Baikonur's future is uncertain. The "Starsem" company plans to transfer part of the Soyuz rocket launch activity to the Kourou site in French Guinea, a move that may further reduce the jobs in Baikonur. In that case, more and more people will abandon the city and the site, and more and more buildings that were once the splendor of the space industry will succumb to the siege that time has imposed on the city.
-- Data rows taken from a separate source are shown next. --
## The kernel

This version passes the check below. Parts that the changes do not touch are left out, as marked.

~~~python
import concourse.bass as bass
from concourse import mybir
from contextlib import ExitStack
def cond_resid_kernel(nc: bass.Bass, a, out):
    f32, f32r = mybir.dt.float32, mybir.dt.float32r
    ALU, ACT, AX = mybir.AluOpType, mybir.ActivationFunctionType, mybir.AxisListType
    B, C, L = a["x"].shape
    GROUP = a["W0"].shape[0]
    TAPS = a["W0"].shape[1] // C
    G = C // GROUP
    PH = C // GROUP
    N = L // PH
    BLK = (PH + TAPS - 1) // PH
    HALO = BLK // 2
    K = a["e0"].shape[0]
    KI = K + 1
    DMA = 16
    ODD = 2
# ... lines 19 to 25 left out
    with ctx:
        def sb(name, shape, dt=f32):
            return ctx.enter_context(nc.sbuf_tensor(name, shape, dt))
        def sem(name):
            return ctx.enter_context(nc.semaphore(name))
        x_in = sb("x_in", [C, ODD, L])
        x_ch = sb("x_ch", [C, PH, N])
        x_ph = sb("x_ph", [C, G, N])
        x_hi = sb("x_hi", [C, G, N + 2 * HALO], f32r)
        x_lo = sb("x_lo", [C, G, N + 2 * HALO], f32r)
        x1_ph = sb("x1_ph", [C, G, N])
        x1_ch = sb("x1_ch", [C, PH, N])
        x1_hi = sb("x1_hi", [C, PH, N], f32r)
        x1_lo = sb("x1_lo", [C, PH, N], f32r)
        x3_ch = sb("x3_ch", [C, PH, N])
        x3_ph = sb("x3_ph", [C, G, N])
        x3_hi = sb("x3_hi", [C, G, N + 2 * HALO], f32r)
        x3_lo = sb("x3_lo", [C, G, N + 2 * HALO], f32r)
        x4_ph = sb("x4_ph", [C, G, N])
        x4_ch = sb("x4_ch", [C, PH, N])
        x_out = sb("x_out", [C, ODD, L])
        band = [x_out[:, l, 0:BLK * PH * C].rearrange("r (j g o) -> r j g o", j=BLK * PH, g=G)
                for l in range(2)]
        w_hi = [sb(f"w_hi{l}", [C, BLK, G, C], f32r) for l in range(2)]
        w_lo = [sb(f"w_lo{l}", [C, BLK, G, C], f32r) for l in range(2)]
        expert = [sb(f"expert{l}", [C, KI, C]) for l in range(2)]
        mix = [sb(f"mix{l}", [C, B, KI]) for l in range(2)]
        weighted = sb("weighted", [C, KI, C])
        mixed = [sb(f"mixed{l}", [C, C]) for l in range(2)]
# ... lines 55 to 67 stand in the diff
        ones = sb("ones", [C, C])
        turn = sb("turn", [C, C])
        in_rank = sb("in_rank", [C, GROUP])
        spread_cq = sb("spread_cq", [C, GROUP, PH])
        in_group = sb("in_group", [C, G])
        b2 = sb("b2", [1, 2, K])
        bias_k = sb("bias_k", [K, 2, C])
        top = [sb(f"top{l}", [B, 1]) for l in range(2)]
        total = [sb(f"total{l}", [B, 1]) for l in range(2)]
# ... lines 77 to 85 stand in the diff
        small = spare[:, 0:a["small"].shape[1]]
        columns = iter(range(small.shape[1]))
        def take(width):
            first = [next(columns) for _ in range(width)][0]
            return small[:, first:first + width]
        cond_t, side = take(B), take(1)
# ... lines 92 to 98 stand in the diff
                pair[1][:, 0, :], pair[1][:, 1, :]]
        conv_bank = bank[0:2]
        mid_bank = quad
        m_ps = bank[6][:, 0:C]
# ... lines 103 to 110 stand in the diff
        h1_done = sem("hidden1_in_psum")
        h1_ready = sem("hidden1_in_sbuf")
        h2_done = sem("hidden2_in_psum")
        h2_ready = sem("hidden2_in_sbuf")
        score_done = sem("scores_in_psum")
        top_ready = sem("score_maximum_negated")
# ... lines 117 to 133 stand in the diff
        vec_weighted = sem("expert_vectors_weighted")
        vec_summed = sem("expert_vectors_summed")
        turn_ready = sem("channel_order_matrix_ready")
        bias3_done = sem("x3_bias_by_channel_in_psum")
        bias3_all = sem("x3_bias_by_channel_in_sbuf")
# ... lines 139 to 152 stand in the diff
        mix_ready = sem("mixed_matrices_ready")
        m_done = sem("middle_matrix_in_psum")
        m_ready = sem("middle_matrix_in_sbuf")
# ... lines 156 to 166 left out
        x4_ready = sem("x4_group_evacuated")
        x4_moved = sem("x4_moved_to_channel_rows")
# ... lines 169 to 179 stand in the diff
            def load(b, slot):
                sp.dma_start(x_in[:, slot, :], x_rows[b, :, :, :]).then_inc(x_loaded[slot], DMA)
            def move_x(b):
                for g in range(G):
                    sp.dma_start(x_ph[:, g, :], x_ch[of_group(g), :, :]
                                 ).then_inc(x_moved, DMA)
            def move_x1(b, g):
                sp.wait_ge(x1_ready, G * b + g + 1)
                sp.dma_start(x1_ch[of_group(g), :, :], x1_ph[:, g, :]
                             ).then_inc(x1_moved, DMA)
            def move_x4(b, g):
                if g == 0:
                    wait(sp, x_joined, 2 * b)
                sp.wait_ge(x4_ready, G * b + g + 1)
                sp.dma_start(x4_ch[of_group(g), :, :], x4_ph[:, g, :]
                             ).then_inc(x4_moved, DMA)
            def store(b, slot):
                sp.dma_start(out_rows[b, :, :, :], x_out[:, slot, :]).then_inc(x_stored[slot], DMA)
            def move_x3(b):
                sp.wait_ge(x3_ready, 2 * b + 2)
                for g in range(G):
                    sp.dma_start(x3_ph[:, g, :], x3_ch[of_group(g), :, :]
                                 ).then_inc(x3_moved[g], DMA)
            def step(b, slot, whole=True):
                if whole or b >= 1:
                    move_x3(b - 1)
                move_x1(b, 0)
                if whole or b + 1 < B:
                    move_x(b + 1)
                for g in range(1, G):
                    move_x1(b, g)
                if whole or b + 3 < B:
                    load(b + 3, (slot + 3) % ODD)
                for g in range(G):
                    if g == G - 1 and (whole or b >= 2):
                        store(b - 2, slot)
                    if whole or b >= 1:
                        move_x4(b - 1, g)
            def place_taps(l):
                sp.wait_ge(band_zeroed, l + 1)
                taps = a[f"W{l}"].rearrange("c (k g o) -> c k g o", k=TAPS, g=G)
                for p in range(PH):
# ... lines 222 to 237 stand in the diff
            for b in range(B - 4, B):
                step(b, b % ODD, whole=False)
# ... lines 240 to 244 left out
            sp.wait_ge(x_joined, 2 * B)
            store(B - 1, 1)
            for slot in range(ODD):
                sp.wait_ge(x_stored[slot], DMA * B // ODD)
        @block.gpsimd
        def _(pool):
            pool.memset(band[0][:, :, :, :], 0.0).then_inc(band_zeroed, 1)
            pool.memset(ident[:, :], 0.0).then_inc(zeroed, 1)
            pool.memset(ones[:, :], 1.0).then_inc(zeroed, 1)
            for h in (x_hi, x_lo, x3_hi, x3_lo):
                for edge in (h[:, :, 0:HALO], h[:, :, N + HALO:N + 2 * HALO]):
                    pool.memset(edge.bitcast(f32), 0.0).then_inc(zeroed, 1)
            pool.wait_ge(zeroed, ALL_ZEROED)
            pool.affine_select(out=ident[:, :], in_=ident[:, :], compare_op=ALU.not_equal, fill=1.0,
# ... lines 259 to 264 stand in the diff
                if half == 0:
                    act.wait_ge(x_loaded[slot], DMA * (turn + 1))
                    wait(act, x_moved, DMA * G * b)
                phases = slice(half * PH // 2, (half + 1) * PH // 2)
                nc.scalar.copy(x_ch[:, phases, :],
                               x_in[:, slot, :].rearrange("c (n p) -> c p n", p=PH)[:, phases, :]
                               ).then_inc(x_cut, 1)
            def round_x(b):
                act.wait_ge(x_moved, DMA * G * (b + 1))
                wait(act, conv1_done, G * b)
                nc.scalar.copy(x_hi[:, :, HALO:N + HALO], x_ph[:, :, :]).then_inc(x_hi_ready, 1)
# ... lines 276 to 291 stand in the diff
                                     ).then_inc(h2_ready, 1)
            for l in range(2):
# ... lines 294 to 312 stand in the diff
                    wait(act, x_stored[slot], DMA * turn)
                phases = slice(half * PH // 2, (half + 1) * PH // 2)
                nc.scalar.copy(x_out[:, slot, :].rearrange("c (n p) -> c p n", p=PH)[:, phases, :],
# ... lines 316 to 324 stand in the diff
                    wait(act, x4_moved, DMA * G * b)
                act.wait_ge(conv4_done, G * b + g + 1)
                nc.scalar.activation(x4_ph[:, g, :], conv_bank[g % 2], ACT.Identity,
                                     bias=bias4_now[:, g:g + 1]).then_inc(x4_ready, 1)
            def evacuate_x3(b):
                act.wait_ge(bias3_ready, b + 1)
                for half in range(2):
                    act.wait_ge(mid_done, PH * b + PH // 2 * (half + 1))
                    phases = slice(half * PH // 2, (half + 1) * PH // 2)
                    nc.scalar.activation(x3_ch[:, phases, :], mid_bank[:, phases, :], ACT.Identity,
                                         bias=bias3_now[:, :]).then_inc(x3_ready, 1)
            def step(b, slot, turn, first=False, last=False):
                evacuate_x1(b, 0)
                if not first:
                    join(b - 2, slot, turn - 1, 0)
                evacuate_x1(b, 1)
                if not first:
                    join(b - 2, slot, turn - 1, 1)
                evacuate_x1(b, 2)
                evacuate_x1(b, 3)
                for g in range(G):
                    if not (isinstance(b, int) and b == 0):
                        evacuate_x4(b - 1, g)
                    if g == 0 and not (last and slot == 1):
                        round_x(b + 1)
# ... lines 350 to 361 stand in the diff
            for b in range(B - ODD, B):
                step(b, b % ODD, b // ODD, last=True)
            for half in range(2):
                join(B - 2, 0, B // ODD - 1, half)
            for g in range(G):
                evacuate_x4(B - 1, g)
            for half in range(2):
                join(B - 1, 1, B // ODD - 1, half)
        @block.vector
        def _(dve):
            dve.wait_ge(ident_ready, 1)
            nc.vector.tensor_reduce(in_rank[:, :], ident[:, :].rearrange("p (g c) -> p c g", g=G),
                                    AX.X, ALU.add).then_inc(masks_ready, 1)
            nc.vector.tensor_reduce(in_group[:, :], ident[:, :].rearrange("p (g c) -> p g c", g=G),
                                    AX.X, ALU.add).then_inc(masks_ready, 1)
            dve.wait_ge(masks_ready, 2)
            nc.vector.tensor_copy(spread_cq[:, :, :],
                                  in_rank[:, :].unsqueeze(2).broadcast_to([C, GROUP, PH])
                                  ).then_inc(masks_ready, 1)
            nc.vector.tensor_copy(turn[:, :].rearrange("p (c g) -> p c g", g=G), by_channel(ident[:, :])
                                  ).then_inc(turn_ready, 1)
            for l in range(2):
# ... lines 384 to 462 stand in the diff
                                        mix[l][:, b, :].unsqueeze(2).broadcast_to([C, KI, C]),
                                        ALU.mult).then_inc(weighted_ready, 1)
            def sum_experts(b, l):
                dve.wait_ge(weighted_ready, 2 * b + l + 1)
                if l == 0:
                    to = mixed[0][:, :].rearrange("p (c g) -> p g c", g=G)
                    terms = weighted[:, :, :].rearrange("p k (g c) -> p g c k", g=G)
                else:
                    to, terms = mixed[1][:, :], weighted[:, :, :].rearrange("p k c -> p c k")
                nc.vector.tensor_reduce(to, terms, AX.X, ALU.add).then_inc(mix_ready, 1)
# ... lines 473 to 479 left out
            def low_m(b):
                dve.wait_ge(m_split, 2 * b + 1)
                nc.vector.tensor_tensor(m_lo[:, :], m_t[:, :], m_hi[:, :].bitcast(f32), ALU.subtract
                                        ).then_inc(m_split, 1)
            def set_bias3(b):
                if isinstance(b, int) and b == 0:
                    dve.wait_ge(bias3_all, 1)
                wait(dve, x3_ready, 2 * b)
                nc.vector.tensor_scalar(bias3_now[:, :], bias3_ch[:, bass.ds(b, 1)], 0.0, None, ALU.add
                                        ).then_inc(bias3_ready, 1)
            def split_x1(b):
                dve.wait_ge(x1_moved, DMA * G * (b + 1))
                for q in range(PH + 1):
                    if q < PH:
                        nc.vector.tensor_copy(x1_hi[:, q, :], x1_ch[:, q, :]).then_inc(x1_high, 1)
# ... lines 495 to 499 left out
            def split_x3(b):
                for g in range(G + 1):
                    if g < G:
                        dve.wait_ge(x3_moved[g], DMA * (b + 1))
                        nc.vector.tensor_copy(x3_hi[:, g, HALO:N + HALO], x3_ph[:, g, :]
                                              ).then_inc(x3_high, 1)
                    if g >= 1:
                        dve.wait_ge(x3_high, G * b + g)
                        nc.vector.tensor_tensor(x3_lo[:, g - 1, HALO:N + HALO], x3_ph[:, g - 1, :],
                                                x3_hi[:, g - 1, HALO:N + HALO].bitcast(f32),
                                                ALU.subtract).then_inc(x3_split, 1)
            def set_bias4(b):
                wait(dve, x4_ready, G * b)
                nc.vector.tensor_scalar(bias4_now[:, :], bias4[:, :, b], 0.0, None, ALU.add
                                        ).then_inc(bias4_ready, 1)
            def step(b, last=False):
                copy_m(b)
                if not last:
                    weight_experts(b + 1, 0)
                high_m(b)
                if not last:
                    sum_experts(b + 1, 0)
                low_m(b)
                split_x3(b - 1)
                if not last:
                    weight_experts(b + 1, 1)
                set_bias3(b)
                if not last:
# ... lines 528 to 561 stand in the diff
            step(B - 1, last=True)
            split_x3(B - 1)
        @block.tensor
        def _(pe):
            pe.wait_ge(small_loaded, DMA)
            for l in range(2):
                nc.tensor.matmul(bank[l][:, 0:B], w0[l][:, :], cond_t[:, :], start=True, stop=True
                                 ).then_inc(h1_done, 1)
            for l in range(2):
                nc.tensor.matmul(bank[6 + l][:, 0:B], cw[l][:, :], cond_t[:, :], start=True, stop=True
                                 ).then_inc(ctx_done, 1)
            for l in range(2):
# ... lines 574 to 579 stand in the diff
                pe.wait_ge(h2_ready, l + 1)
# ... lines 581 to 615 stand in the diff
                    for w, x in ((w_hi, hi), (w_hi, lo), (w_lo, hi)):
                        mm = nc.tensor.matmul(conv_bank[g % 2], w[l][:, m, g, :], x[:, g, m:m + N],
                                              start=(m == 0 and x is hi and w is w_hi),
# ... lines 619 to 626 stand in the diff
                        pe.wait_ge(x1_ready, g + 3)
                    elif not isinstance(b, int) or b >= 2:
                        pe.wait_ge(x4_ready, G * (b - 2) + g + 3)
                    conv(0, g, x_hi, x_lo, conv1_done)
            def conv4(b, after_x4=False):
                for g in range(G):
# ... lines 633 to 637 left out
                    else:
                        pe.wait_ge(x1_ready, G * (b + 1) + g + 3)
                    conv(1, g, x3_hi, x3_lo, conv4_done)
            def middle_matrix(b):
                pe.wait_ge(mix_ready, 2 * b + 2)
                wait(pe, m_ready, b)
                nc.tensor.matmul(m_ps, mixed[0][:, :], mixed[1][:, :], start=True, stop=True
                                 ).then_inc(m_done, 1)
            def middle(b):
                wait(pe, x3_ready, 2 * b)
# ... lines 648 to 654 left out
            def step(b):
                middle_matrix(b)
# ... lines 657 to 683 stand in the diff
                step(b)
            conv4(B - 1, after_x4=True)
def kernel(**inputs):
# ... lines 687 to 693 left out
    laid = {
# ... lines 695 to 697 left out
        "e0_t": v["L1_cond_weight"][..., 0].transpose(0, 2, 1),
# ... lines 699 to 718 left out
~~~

"It's sad, what's happening here," says Amitsur Rosenfeld, 60 years old, VP of "Hell Communication" for satellite programs, who came here for the "Amos 2" launch. ” This place was once the heart of the space industry of the Soviet Union, but today everything is crumbling, nothing is maintained. About a year and a half ago, eight workers worked here in a huge hangar, 60 meters high. They were working on a large Buran-type space shuttle. Suddenly the old hangar collapsed and buried them and the shuttle under the rubble. Rumor has it that the government didn't even bother investing the money to get the bodies out of there." If this story is true, the bodies are still buried in that hangar, serving as part of a rusted monument to a power that was and is no more.